Verdadera historia de los sucesos de la conquista de la Nueva-España (2 de 3)
Part 31
Pues los de á caballo no estaban de espacio, sino alancear y atropellar y pasar adelante, hasta que los hubieron desbaratado, que no se juntaron en aquellos tres dias; é como vió que ya no tenia contrarios con quien pelear, se estuvo en el campo sin ir á poblado, rancheando y buscando de comer; y luego se fué con todo su ejército al pueblo de Quetzaltenango, y allí supo que en las batallas pasadas les habia muerto dos capitanes señores de Utatlan: y estando reposando y curando los heridos, tuvo aviso que venia otra vez contra él todo el poder de aquellos pueblos comarcanos, y se habian juntado más de dos xiquipiles, que son diez y seis mil indios; que cada xiquipil son ocho mil guerreros, é que venian con determinacion de morir todos ó vencer; y como el Pedro de Albarado lo supo, se salió con su ejército en un llano, y como venian tan determinados los contrarios, comenzaron á cercar el ejército de Pedro de Albarado y tirar vara, flecha y piedra y con lanzas, y como era muy llano y podian muy bien correr á todas partes los caballos, dan en los escuadrones contrarios de tal manera, que de presto les hizo volver las espaldas; aquí le hirieron muchos soldados é un caballo, y segun pareció, murieron ciertos indios principales, ansí de aquel pueblo como de toda aquella tierra; por manera que dende aquella vitoria ya temian aquellos pueblos mucho á Albarado, y concertaron toda aquella comarca de le enviar á demandar paces, é le trajeron un presente de oro de poca valía porque acetase las paces, é fué con acuerdo de todos los caciques de aquella provincia, porque otra vez se tornaron á juntar muchos más guerreros que de ántes; y les mandaron á sus guerreros que secretamente estuviesen entre las barrancas de aquel pueblo de Utatlan, y que si enviaban á demandar paces, era que, como el Pedro de Albarado y su ejército estaba en Quetzaltenango haciendo entradas y corredurias, é siempre traian presa de indios é indias, y por llevalle á otro pueblo muy fuerte y cercado de barrancas, que se dice Utatlan, para que cuando le tuviesen dentro y en parte que ellos creian aprovecharse dél y de sus soldados, dar en ellos con los guerreros que ya estaban aparejados y escondidos para ello.
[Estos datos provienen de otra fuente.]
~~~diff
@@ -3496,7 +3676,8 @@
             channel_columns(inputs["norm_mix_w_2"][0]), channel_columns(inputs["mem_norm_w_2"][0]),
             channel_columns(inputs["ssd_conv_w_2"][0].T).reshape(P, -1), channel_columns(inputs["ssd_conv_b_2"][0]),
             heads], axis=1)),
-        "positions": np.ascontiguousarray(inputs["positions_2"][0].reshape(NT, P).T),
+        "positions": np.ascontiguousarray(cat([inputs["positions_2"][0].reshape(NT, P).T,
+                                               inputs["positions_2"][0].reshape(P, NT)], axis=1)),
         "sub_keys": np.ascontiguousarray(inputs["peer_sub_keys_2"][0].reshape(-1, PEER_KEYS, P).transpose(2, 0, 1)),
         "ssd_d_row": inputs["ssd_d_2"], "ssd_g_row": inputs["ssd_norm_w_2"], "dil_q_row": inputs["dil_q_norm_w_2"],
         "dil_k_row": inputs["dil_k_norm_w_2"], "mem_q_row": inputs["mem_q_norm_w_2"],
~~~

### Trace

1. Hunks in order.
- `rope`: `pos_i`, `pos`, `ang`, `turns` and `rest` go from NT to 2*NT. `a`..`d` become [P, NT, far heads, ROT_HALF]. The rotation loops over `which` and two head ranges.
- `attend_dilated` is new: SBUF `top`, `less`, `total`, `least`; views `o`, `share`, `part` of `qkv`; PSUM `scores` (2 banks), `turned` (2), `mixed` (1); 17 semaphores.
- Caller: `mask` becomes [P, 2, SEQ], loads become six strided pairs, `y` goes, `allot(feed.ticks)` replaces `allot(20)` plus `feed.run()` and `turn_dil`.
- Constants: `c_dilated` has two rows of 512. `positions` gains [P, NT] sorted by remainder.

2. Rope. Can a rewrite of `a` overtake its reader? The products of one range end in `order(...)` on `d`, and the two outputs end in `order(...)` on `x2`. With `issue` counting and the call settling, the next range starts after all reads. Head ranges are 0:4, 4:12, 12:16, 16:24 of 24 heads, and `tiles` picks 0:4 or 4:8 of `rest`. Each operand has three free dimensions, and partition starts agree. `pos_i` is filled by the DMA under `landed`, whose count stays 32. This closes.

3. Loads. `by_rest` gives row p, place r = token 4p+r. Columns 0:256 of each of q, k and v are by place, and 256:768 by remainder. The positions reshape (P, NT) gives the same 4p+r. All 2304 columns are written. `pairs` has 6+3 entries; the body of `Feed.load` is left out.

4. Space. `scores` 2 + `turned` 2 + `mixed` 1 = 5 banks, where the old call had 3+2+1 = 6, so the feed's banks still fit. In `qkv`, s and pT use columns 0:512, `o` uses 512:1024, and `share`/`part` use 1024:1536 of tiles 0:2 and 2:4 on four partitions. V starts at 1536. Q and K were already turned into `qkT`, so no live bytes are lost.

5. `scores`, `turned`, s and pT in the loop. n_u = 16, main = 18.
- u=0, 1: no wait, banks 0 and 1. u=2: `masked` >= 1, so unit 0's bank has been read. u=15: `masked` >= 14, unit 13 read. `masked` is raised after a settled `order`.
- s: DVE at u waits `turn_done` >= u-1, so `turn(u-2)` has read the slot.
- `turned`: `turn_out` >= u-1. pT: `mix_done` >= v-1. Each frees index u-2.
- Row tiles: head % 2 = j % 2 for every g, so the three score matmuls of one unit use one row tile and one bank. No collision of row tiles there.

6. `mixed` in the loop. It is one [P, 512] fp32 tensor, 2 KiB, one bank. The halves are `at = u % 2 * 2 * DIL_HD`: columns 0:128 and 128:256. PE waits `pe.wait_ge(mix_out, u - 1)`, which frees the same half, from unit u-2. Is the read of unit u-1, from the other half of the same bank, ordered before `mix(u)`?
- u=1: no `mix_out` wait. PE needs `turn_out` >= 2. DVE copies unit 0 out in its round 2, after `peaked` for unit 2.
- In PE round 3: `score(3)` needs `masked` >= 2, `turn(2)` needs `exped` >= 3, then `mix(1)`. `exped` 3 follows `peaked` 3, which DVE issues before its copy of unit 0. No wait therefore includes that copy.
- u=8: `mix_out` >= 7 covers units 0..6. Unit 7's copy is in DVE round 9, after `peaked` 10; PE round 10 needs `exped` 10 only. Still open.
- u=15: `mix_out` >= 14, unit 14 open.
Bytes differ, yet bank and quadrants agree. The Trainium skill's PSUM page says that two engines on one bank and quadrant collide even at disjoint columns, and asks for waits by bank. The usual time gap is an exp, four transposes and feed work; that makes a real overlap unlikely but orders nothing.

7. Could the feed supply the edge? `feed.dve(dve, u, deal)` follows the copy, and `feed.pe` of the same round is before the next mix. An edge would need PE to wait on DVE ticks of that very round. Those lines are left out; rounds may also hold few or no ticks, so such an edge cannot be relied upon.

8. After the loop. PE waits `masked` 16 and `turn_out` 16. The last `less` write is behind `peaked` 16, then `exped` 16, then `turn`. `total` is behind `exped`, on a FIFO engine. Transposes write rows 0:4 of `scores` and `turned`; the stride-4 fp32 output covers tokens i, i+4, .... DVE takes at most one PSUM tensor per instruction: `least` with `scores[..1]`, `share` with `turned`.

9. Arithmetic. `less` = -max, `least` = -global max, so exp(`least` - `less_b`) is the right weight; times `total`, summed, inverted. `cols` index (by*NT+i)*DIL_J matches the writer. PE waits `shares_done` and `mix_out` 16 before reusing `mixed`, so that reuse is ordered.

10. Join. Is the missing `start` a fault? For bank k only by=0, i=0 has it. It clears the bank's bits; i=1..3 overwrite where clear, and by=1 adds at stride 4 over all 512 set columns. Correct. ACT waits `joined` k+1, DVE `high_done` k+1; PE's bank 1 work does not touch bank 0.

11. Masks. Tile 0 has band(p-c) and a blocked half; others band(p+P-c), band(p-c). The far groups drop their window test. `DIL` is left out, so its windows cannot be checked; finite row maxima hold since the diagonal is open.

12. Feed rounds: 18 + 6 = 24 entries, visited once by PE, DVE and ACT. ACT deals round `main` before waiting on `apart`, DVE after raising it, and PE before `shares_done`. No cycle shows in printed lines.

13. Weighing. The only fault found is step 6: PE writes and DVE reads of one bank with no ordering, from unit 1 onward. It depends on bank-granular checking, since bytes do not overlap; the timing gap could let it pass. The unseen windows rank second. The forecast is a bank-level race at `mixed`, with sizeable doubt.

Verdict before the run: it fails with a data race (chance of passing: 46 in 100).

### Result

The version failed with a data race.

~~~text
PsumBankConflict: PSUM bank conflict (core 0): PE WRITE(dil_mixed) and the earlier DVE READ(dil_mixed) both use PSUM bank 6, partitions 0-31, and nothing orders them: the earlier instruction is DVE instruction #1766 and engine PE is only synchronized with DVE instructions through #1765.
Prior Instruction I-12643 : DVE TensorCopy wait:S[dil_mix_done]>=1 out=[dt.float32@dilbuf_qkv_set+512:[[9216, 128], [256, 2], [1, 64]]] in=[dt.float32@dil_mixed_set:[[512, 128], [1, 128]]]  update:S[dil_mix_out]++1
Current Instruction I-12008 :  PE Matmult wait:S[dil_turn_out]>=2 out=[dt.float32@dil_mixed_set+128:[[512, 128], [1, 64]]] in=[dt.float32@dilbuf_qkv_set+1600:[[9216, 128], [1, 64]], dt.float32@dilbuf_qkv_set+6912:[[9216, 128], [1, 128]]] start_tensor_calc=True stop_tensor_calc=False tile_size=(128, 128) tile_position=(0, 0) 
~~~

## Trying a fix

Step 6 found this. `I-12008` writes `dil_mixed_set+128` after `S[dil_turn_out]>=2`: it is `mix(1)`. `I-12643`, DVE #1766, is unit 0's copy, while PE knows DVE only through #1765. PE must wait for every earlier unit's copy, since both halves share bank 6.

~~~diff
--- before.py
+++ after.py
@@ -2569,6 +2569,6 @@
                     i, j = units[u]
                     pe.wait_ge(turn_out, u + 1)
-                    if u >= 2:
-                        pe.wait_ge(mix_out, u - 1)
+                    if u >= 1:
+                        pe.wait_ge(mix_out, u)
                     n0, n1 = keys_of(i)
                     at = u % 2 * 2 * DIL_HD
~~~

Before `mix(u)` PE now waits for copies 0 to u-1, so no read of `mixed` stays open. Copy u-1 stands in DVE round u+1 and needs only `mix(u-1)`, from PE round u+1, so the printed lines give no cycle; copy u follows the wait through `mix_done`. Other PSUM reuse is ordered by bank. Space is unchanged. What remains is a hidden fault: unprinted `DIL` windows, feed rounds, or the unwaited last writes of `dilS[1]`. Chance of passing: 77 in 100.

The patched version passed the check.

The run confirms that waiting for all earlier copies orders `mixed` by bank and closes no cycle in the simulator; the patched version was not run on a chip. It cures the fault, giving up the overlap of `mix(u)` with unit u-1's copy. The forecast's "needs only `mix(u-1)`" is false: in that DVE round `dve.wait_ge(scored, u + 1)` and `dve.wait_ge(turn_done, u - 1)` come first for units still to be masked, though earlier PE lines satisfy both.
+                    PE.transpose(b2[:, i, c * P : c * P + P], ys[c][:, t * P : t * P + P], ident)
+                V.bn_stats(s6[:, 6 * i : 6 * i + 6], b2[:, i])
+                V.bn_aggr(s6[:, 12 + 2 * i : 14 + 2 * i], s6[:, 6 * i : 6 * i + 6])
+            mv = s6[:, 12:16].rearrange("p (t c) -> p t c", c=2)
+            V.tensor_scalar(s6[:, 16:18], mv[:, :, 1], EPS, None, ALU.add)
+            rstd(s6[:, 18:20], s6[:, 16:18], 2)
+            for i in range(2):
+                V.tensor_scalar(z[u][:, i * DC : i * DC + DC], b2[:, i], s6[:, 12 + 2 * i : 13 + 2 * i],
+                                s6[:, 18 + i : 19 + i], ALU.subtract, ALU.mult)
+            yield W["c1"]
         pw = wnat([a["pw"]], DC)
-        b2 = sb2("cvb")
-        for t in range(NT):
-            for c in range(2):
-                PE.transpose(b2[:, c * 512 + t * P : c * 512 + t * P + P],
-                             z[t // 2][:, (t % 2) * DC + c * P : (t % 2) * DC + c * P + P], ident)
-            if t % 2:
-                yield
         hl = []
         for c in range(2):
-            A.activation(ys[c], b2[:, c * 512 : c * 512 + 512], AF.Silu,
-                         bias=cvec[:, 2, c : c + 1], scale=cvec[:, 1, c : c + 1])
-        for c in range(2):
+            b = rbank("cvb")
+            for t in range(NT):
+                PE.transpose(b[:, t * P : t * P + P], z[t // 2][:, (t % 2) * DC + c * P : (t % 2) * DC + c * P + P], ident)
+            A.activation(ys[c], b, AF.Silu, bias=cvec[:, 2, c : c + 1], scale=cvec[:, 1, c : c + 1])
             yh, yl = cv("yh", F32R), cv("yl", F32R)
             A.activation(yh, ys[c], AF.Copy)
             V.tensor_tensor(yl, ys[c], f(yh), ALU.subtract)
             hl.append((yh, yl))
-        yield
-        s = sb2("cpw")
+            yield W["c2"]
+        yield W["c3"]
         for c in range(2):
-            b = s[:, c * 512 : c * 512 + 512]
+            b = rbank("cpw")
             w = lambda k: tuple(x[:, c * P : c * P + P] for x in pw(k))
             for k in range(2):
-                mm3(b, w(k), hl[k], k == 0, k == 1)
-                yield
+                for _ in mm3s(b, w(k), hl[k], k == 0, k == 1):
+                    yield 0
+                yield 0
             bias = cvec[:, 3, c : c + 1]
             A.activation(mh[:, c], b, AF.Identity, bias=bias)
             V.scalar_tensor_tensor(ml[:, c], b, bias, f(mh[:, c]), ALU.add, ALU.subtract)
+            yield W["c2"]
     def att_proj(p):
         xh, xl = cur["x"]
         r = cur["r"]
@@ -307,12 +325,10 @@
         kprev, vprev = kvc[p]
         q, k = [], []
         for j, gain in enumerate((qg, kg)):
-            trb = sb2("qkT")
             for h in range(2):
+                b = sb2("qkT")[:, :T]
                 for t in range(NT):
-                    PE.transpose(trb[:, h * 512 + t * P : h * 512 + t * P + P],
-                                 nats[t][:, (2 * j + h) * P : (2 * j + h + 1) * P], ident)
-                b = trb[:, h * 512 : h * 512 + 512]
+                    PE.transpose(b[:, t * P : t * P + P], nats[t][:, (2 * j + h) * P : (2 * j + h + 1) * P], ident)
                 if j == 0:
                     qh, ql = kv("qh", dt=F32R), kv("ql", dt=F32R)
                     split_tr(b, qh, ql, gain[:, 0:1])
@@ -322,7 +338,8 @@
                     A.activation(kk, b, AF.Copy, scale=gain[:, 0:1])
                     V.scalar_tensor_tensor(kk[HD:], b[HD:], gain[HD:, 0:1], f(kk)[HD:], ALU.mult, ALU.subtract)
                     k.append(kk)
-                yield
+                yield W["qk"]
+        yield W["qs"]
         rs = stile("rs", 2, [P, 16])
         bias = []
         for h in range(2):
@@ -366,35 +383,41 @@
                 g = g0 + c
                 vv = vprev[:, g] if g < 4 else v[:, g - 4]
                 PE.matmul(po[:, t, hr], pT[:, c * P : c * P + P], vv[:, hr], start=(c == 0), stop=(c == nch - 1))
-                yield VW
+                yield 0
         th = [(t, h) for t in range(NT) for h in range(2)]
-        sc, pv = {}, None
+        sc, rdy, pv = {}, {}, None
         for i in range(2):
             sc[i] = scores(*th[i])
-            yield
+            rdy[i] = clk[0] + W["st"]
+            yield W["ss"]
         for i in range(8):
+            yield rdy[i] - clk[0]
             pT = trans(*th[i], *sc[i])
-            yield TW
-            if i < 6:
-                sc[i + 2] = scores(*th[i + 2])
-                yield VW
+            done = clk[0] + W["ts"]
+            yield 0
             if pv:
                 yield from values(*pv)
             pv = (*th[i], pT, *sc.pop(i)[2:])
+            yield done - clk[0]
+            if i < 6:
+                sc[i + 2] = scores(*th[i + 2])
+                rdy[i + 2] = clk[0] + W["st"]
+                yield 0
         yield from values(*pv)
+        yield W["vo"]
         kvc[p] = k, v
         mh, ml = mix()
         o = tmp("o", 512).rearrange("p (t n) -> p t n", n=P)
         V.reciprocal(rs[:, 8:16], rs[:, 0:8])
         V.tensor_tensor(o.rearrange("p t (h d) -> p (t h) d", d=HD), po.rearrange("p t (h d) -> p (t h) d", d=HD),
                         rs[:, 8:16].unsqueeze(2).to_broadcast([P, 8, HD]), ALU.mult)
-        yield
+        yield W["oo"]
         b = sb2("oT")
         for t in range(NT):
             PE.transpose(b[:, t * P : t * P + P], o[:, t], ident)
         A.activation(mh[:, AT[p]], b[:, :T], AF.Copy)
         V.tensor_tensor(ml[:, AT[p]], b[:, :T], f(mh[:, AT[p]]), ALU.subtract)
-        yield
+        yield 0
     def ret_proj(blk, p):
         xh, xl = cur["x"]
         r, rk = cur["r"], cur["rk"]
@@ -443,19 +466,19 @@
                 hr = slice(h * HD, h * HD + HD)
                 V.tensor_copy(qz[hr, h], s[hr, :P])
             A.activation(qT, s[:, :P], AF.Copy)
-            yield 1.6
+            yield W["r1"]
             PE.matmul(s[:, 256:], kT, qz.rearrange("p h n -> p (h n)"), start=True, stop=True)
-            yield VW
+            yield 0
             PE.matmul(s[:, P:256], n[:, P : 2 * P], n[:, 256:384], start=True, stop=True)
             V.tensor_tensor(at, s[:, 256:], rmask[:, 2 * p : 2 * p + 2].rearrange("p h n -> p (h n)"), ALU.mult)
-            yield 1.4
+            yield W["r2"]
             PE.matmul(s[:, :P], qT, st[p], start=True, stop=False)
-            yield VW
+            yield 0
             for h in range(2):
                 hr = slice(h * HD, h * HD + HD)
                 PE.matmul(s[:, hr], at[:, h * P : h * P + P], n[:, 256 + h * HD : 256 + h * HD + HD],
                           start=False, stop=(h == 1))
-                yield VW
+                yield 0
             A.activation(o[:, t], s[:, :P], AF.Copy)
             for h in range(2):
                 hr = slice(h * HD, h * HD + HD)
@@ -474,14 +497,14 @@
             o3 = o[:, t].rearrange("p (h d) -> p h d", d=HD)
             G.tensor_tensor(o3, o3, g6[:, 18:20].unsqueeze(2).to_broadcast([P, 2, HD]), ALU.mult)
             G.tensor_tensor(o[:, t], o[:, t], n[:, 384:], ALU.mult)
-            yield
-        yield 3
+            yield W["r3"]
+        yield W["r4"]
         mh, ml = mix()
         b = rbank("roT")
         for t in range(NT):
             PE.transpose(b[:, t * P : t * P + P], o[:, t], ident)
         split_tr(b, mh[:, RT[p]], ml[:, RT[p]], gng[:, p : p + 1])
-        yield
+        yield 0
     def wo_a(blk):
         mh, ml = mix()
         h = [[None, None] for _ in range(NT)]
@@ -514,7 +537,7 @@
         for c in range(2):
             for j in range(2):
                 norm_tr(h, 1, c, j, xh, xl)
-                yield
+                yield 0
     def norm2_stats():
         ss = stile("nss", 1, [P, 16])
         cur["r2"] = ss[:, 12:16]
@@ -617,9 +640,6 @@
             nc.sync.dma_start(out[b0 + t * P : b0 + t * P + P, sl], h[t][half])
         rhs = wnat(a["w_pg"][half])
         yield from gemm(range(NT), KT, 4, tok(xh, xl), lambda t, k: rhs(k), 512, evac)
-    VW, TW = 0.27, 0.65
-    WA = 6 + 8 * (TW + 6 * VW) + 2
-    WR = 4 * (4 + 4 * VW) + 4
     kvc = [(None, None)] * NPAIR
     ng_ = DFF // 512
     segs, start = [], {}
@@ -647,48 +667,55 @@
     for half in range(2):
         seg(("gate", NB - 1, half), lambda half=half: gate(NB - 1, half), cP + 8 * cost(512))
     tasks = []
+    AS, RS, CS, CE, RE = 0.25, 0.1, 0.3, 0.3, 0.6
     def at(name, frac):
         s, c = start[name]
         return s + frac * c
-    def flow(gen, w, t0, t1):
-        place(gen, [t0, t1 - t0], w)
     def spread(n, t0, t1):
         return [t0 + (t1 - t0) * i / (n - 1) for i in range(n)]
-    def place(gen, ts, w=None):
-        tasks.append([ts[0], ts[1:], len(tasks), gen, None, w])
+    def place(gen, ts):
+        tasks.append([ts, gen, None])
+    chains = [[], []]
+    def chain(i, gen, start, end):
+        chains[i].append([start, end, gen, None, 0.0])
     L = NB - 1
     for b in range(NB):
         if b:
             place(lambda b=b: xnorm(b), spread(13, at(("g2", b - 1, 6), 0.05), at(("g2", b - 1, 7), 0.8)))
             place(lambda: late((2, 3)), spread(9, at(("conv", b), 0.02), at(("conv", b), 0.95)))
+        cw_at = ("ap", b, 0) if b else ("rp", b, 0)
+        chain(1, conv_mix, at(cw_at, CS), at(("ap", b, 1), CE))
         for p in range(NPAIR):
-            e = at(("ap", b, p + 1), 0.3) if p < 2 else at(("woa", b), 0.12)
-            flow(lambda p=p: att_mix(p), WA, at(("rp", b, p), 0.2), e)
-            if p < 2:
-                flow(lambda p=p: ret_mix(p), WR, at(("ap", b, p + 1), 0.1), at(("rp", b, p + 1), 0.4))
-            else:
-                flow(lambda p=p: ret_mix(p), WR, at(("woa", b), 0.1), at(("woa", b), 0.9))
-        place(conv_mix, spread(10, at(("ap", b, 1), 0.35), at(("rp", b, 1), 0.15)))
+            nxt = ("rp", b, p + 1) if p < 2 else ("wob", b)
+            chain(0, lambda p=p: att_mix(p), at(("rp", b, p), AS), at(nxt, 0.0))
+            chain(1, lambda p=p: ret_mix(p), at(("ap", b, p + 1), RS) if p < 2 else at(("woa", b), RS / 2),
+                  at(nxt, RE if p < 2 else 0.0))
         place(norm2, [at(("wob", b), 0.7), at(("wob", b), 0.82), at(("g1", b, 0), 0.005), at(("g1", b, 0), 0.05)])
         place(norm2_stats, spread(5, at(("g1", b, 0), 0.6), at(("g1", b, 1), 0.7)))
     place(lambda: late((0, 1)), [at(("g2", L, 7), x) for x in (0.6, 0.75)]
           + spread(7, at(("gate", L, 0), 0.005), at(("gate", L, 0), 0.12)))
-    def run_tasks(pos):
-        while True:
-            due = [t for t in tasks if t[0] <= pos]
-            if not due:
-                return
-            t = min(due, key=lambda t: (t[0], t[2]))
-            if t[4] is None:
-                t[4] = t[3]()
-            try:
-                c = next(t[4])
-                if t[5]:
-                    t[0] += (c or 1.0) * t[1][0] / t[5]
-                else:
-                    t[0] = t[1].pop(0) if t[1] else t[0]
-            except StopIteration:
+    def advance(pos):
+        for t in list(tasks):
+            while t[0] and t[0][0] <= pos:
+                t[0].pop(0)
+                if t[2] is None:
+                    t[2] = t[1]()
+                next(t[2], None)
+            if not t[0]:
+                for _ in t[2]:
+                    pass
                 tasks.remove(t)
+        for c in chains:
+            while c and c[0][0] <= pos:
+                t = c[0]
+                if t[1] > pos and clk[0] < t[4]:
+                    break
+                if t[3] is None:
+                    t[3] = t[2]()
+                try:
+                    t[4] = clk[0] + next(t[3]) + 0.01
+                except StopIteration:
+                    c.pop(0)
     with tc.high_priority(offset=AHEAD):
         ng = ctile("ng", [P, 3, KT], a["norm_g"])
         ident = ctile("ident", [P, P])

Volvamos á decir cómo fueron con el presente delante de Pedro de Albarado muchos principales; y despues de hecha su cortesía á su usanza, le demandaron perdon por las guerras pasadas, ofreciéndose por vasallos de su Majestad, y le ruegan que porque su pueblo es grande, está en parte más apacible donde le puedan servir, é junto á otras poblaciones, que se vaya con ellos á él.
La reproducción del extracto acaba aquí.